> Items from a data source
━━━━
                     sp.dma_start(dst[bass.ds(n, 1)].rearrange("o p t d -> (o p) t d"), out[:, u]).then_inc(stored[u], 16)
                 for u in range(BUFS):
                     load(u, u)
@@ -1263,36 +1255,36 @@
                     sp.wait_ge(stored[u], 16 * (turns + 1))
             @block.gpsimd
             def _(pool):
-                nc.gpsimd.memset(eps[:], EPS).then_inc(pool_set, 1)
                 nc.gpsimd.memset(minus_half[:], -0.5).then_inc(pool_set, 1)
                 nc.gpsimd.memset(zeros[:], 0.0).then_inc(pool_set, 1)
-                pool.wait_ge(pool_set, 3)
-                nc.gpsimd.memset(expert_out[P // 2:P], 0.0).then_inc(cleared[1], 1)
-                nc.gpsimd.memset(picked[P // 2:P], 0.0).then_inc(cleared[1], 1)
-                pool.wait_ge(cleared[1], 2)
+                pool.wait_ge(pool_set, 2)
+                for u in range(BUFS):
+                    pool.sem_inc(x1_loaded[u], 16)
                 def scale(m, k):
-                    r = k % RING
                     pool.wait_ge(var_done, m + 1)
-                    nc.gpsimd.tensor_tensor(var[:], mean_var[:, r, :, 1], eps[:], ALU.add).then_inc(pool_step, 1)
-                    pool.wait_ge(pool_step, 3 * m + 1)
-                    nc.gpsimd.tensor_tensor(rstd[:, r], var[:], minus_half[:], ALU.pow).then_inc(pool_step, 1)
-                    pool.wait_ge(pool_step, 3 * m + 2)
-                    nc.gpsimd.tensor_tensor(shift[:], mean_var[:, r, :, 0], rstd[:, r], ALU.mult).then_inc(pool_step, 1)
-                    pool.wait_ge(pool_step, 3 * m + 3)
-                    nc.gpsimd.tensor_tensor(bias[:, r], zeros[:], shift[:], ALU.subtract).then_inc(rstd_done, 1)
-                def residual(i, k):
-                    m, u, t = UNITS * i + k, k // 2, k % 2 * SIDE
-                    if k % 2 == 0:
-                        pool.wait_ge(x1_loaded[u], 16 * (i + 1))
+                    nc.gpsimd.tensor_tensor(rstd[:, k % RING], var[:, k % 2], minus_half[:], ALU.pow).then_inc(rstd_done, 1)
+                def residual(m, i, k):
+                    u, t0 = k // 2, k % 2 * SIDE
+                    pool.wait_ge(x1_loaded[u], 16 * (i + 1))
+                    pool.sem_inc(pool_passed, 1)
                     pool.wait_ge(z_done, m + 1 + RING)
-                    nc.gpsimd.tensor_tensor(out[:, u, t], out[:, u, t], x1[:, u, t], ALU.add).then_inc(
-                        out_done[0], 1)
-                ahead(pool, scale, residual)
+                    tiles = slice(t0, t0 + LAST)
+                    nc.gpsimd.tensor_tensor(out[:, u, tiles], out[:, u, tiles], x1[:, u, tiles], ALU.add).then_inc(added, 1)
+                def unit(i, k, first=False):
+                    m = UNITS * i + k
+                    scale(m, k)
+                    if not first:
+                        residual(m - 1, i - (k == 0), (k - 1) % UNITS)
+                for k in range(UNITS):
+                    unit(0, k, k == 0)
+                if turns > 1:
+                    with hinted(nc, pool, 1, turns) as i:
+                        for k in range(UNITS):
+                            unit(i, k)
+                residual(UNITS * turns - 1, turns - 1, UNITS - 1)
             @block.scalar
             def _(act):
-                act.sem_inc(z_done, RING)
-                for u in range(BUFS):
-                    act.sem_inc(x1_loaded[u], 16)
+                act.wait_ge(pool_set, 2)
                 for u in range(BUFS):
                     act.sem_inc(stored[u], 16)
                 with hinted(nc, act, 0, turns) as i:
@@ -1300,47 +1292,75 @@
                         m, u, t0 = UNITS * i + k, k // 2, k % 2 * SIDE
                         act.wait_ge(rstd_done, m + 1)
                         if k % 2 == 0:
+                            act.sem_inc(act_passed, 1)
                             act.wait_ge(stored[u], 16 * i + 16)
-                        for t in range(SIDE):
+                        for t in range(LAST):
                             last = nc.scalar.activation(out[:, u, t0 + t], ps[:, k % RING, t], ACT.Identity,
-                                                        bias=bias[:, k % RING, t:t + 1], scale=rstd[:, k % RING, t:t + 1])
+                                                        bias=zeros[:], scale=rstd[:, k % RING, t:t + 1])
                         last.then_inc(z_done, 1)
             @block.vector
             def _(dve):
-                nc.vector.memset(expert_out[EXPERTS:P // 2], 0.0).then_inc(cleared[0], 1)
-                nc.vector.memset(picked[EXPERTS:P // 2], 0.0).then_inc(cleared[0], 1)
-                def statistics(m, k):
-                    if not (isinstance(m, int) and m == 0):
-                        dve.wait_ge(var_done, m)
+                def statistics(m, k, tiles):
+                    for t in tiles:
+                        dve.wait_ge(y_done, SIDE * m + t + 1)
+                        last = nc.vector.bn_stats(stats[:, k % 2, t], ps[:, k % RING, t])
━━━━
> Exercise aim
All lines carrying the word "UNITS" must be copied from the data above.

> Output for this exercise
-                    m, u, t = UNITS * i + k, k // 2, k % 2 * SIDE
+                    m = UNITS * i + k
+                        residual(m - 1, i - (k == 0), (k - 1) % UNITS)
+                for k in range(UNITS):
+                        for k in range(UNITS):
+                residual(UNITS * turns - 1, turns - 1, UNITS - 1)
                         m, u, t0 = UNITS * i + k, k // 2, k % 2 * SIDE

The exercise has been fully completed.